А потом - друг другу:
- Как, по-твоему, что-нибудь и в самом деле было? - А глаза мрачно горят, скрытные и взбудораженные. - Тише вы! Ах, бедняжка! Бедная Минни!
5
Било полночь, когда Мак-Лендон подъехал к своему новенькому чистенькому дому. Нарядный, свежий, как птичья клетка, и почти такой же величины, дом был аккуратно выкрашен в зеленое и белое. Мак-Лендон запер машину, поднялся на веранду и прошел в комнату. С кресла, стоявшего возле настольной лампы, поднялась жена. Мак-Лендон остановился посреди комнаты и пристально смотрел на нее, пока жена не опустила глаза.
- Гляди-ка, который час, - сказал он, подняв руку и показав ей часы. Она стояла перед ним, склонив голову, с журналом в руках. Лицо бледное, напряженное, ус" талое. - Сколько раз тебе говорить, чтоб не сидела вот так, не ждала, не проверяла, в котором часу я возвращаюсь?
- Джон, - сказала она.
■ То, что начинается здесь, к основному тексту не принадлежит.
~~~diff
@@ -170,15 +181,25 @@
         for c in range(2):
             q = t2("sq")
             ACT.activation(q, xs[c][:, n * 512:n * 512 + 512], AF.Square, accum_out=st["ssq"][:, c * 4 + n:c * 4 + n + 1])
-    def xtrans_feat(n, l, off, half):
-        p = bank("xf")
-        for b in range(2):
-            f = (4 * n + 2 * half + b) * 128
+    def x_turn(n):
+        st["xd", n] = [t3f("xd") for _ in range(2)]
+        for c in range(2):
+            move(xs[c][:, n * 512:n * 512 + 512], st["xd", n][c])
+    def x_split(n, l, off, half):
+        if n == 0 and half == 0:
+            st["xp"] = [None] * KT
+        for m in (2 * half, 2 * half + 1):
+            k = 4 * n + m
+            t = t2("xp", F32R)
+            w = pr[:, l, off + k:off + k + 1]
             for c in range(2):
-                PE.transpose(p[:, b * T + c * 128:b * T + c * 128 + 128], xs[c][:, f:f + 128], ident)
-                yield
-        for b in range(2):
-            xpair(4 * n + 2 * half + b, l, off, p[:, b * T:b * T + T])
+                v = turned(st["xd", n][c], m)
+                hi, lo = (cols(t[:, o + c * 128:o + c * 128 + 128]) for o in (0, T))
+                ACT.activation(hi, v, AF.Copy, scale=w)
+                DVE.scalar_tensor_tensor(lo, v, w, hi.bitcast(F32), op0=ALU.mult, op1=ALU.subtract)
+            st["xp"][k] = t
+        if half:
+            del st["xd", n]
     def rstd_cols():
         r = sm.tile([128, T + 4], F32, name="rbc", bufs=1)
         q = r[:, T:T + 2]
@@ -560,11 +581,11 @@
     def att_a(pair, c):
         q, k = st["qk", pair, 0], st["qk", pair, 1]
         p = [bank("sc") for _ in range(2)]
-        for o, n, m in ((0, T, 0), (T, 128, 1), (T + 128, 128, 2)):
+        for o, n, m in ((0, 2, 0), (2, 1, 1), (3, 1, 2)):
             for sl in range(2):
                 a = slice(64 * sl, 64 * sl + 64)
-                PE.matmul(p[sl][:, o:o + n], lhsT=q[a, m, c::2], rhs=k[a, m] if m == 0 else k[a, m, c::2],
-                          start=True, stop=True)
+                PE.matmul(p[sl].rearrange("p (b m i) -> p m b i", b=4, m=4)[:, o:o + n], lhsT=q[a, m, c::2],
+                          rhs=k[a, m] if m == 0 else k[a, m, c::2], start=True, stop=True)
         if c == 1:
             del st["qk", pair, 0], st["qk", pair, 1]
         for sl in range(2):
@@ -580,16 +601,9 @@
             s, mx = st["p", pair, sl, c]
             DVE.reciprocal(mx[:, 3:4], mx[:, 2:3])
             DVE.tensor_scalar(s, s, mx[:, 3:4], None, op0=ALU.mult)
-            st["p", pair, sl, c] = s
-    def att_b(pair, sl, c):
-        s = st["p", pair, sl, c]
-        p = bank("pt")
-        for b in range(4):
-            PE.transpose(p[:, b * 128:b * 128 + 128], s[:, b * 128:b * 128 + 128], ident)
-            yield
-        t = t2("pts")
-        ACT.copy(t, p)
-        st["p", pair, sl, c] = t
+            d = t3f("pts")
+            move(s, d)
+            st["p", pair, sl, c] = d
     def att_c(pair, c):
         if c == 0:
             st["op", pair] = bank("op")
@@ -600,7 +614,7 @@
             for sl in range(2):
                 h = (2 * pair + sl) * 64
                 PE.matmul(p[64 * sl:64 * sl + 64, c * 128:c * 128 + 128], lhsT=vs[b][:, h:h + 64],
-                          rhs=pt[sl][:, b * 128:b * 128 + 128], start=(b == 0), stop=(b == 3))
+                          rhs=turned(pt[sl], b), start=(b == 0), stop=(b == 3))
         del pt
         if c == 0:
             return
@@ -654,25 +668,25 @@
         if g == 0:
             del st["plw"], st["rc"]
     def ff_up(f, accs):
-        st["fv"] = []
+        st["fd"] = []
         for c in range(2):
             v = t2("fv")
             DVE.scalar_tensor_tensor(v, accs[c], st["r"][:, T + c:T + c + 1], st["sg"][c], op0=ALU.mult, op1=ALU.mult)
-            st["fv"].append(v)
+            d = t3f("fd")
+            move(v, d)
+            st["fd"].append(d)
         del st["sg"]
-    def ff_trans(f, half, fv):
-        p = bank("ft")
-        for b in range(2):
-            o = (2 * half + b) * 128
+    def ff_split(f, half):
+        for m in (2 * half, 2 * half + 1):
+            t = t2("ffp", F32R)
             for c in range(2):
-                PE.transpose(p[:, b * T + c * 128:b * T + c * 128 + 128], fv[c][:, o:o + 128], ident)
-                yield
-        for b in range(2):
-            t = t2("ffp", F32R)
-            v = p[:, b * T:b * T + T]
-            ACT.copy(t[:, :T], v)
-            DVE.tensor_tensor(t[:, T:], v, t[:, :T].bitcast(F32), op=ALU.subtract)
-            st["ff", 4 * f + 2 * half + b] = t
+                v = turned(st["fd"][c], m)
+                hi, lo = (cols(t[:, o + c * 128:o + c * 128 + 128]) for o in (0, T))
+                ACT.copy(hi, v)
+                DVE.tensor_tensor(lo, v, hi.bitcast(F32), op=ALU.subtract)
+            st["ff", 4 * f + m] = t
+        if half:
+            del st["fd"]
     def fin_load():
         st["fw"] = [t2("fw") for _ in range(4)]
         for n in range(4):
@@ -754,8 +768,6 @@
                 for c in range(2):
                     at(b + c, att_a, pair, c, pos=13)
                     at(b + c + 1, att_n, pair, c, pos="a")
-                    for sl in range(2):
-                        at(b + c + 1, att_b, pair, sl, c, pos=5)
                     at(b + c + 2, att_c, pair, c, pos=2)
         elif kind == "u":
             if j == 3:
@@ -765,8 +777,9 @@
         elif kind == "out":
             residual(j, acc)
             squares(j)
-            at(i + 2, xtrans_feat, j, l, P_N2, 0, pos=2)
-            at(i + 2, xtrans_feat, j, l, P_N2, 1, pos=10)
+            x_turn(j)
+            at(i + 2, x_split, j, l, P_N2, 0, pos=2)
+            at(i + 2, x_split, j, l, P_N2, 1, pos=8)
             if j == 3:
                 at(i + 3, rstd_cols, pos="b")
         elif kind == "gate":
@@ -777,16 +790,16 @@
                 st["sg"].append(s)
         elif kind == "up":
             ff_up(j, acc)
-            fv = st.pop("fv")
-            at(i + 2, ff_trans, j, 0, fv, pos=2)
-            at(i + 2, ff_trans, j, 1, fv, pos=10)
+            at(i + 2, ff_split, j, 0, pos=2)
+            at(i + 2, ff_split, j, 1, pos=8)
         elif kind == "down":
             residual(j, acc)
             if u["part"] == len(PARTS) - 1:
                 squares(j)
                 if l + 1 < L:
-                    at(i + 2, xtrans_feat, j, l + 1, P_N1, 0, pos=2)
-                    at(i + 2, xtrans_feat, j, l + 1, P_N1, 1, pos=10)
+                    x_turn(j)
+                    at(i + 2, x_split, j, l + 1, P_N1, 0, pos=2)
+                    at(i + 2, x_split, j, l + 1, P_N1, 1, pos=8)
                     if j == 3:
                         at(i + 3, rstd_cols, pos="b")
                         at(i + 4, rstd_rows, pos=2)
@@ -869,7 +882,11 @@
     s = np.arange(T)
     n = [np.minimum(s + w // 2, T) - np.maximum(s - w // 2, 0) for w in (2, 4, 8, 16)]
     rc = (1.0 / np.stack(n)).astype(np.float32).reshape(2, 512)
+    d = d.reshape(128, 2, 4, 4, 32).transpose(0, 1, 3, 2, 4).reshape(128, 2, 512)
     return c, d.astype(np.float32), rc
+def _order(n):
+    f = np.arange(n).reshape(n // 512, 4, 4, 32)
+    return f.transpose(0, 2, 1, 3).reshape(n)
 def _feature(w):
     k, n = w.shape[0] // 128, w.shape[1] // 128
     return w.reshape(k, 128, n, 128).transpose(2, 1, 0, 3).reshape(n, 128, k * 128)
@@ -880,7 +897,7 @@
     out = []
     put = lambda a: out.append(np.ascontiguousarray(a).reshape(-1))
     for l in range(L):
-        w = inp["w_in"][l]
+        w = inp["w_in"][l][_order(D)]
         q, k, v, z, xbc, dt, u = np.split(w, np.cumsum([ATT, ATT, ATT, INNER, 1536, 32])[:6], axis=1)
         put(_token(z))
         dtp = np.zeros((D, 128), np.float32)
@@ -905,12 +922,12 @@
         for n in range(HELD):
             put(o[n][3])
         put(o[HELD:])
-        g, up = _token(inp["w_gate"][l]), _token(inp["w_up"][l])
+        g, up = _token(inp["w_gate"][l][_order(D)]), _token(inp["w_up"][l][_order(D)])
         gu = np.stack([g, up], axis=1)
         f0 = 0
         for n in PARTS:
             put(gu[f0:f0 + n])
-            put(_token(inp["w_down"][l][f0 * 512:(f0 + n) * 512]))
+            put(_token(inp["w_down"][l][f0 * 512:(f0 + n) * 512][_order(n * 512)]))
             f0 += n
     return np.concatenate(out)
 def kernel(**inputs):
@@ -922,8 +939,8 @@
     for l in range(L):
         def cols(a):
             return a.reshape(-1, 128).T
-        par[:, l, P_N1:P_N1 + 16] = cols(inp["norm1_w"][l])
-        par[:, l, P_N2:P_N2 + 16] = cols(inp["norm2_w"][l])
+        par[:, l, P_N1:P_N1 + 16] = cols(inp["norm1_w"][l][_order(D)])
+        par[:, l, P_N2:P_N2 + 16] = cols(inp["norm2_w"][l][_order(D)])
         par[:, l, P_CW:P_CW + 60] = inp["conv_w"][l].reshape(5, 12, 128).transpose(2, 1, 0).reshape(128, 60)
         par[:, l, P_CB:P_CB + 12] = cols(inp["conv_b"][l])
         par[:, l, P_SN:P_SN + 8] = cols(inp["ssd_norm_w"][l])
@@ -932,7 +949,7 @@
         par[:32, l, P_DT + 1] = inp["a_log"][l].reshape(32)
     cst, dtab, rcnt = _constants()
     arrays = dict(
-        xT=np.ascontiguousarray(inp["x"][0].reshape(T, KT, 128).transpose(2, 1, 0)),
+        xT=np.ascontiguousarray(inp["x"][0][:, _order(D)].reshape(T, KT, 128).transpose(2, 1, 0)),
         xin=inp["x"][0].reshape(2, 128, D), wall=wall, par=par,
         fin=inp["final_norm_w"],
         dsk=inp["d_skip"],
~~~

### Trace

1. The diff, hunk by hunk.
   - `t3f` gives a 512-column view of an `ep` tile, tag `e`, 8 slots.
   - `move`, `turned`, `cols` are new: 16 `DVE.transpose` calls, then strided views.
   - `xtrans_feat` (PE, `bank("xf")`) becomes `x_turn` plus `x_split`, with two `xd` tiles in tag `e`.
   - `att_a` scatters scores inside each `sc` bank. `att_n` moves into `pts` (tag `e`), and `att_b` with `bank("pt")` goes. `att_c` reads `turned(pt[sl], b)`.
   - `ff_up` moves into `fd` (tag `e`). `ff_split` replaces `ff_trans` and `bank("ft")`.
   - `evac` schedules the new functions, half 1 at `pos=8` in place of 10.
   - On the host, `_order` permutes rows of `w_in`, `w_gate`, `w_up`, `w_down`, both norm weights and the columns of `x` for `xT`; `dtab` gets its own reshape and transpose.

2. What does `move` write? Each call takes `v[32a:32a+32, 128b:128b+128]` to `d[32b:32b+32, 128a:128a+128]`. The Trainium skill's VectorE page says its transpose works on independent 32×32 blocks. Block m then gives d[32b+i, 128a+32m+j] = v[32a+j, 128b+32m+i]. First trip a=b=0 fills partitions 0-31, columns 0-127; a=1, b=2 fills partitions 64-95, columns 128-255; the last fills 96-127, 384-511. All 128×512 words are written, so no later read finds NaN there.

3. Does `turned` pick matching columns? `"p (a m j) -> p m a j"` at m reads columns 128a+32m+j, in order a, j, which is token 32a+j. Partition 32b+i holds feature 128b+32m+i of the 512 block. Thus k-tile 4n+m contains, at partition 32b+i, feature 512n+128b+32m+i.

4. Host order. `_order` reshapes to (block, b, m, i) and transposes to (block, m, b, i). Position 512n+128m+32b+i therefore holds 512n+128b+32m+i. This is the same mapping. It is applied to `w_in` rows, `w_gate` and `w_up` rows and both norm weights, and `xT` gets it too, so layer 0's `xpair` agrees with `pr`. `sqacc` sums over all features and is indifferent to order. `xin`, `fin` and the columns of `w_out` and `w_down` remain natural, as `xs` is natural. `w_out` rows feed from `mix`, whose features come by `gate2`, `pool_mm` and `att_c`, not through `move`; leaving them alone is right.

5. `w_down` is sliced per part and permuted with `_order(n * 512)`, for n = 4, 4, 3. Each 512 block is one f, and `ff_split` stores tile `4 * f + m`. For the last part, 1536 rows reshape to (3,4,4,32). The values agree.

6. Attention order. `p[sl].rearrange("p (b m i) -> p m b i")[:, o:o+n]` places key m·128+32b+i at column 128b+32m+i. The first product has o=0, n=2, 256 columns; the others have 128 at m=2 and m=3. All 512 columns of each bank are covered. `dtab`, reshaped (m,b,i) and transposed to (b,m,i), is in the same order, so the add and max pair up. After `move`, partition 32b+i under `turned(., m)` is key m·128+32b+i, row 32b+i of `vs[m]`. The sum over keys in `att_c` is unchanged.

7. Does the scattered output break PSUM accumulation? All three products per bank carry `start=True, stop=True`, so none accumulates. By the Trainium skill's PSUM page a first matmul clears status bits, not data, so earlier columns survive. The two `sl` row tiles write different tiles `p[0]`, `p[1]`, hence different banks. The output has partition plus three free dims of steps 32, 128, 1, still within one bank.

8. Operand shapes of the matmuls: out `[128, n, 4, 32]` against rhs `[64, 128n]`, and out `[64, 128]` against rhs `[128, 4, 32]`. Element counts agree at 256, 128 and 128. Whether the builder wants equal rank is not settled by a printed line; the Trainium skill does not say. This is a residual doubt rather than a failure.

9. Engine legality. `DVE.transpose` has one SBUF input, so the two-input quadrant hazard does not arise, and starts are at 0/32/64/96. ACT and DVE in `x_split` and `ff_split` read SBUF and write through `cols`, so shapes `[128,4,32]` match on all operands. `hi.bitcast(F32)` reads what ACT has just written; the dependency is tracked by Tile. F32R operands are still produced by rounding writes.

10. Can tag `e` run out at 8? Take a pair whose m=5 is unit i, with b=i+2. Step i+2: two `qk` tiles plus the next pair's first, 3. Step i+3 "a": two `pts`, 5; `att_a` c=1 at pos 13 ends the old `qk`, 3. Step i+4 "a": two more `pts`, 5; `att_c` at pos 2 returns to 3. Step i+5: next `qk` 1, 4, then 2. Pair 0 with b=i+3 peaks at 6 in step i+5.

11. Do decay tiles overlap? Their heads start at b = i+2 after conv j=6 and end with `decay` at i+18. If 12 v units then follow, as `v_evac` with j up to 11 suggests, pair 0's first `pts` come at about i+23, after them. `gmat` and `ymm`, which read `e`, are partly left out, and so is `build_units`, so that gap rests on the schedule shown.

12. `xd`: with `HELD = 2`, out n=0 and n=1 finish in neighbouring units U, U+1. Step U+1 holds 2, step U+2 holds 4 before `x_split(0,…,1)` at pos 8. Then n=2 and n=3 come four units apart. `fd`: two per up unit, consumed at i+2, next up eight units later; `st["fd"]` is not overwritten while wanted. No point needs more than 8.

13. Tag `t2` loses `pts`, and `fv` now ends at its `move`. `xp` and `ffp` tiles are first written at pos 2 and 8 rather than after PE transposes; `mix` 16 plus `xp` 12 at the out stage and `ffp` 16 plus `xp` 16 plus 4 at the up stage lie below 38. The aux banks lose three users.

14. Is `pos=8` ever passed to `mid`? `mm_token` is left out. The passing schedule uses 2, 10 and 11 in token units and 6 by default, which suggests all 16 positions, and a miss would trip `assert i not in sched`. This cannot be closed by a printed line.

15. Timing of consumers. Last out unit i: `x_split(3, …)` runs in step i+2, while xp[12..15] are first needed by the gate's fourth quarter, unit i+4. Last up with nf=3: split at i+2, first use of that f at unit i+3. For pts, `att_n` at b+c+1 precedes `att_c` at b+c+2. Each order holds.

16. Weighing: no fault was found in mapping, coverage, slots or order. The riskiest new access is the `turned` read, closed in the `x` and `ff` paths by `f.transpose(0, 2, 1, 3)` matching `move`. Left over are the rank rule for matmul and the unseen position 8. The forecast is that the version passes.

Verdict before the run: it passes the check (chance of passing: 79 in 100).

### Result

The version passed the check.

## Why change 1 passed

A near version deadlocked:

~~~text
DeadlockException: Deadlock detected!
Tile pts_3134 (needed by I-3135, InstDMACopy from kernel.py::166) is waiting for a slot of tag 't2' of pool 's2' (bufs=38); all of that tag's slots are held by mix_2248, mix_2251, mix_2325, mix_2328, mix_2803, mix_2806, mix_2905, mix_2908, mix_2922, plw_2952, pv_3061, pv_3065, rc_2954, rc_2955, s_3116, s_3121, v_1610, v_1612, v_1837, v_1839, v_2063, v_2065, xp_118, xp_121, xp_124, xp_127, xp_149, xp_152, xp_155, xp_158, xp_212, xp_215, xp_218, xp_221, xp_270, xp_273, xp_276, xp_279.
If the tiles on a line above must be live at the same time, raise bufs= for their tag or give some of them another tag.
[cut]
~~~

Она положила журнал. Покачиваясь на каблуках, он не отводил от нее разгоряченных глаз, не отворачивал вспотевшего лица.
- Сколько раз тебе говорить?
Он подошел к ней вплотную. Тогда она подняла глаза. Он сгреб ее за плечо. Она стояла безвольно, глядя на него снизу вверх.
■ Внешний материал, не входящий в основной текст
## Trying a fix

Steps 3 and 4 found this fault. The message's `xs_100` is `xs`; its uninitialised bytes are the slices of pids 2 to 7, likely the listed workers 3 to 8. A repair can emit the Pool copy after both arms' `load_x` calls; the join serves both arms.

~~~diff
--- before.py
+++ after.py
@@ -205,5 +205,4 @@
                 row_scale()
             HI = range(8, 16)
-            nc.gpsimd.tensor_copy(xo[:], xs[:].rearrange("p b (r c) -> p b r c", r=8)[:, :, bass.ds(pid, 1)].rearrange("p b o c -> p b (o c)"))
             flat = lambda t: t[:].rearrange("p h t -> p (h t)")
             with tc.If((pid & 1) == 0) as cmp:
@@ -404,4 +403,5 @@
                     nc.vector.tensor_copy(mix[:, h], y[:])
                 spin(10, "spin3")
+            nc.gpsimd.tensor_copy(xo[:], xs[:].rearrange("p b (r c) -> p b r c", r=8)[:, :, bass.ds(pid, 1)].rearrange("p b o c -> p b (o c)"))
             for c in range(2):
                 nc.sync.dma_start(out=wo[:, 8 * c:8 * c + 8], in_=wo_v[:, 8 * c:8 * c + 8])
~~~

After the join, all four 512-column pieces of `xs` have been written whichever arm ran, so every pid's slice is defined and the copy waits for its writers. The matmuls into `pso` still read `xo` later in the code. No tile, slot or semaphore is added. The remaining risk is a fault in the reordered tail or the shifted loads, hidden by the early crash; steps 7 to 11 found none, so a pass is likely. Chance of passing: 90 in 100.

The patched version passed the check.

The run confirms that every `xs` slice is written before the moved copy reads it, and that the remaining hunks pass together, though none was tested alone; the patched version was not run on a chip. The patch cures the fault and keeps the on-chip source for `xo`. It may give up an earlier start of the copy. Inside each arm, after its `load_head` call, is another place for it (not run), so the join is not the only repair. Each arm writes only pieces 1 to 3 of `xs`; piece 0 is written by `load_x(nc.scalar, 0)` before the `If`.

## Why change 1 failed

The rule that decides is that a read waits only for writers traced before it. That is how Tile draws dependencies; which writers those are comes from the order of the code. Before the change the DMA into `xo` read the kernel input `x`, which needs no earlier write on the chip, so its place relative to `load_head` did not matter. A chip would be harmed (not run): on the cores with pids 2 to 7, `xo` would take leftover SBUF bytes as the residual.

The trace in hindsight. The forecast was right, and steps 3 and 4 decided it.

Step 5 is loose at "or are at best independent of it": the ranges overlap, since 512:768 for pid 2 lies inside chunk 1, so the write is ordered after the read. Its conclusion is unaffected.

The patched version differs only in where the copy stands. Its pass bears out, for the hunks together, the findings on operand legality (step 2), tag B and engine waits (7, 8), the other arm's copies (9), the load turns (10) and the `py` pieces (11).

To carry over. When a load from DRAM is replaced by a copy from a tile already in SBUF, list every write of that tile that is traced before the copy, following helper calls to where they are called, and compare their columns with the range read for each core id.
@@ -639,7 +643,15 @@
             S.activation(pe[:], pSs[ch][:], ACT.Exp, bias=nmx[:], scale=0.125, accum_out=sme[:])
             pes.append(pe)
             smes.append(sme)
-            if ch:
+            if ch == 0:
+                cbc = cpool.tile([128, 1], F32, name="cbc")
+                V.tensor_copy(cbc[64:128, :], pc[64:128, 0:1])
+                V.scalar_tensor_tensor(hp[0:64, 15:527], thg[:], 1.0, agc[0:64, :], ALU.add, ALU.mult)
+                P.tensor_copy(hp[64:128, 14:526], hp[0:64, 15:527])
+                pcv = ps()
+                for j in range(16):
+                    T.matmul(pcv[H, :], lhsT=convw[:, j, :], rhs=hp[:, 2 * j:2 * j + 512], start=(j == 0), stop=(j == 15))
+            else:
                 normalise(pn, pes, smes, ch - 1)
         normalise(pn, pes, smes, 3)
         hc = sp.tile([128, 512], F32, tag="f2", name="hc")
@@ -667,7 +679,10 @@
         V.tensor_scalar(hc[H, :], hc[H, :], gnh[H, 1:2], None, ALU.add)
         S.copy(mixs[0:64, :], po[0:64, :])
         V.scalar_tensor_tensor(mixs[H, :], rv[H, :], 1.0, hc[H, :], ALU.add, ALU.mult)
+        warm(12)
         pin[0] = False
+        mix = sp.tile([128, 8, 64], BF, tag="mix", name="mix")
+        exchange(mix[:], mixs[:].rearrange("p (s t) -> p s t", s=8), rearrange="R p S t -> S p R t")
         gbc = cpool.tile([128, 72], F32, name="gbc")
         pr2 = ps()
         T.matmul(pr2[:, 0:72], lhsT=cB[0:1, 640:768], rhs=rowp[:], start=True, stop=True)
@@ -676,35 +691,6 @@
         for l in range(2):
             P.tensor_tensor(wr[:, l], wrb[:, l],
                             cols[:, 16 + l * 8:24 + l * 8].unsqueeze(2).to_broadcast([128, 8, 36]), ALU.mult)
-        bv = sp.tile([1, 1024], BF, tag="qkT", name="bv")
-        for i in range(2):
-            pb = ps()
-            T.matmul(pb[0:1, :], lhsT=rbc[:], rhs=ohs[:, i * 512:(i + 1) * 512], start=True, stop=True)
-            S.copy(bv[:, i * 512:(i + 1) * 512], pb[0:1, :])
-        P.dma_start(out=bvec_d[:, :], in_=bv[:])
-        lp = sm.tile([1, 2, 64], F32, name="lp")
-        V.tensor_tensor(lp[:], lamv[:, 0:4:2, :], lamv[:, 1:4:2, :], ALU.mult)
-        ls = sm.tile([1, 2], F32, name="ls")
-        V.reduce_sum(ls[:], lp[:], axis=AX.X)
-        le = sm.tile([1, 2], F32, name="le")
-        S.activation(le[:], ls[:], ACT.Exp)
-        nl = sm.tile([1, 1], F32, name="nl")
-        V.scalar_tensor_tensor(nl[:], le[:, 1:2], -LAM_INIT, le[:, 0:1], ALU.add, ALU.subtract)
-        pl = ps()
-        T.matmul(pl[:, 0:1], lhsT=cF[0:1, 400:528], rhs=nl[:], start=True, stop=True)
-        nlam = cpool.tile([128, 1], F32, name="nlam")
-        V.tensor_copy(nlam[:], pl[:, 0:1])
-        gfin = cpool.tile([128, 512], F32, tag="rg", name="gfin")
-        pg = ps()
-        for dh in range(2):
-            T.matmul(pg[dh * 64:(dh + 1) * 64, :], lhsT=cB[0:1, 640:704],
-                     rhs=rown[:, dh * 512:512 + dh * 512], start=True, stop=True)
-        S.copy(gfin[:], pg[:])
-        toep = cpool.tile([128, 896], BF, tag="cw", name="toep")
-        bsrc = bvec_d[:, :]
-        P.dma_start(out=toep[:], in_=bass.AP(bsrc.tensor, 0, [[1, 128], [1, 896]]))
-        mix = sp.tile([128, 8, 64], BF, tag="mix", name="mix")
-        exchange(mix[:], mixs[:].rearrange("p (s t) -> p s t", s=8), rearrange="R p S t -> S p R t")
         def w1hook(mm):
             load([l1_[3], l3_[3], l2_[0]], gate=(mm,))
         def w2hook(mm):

- Не надо, Джон. Мне не спалось. Из-за жары или еще чего... Прошу тебя, Джон. Мне больно.
- Сколько раз тебе говорить?
Он выпустил ее и то ли ударил, то ли просто отшвырнул в кресло, и она осталась там лежать и молча смотрела, как он выходит из комнаты.
Он прошел через весь дом, на ходу срывая с себя рубашку, остановился на задней веранде, темной, застекленной, голову и плечи обтер рубашкой и отбросил ее в сторону. Он вынул из кармана пистолет и положил на ночной столик, и сел на кровать, и снял ботинки, и встал, и стащил с себя брюки. Он опять потел, а потому нагнулся и стал яростно шарить в поисках рубашки. В конце концов он ее нашел, снова обтер тело и, прижавшись к стеклу, стоя, часто и тяжело дышал. Вокруг - ни шороха, ни звука, ни даже мошки. Темный мир, казалось, лежал поверженный под холодной луной и не смыкающими век звездами.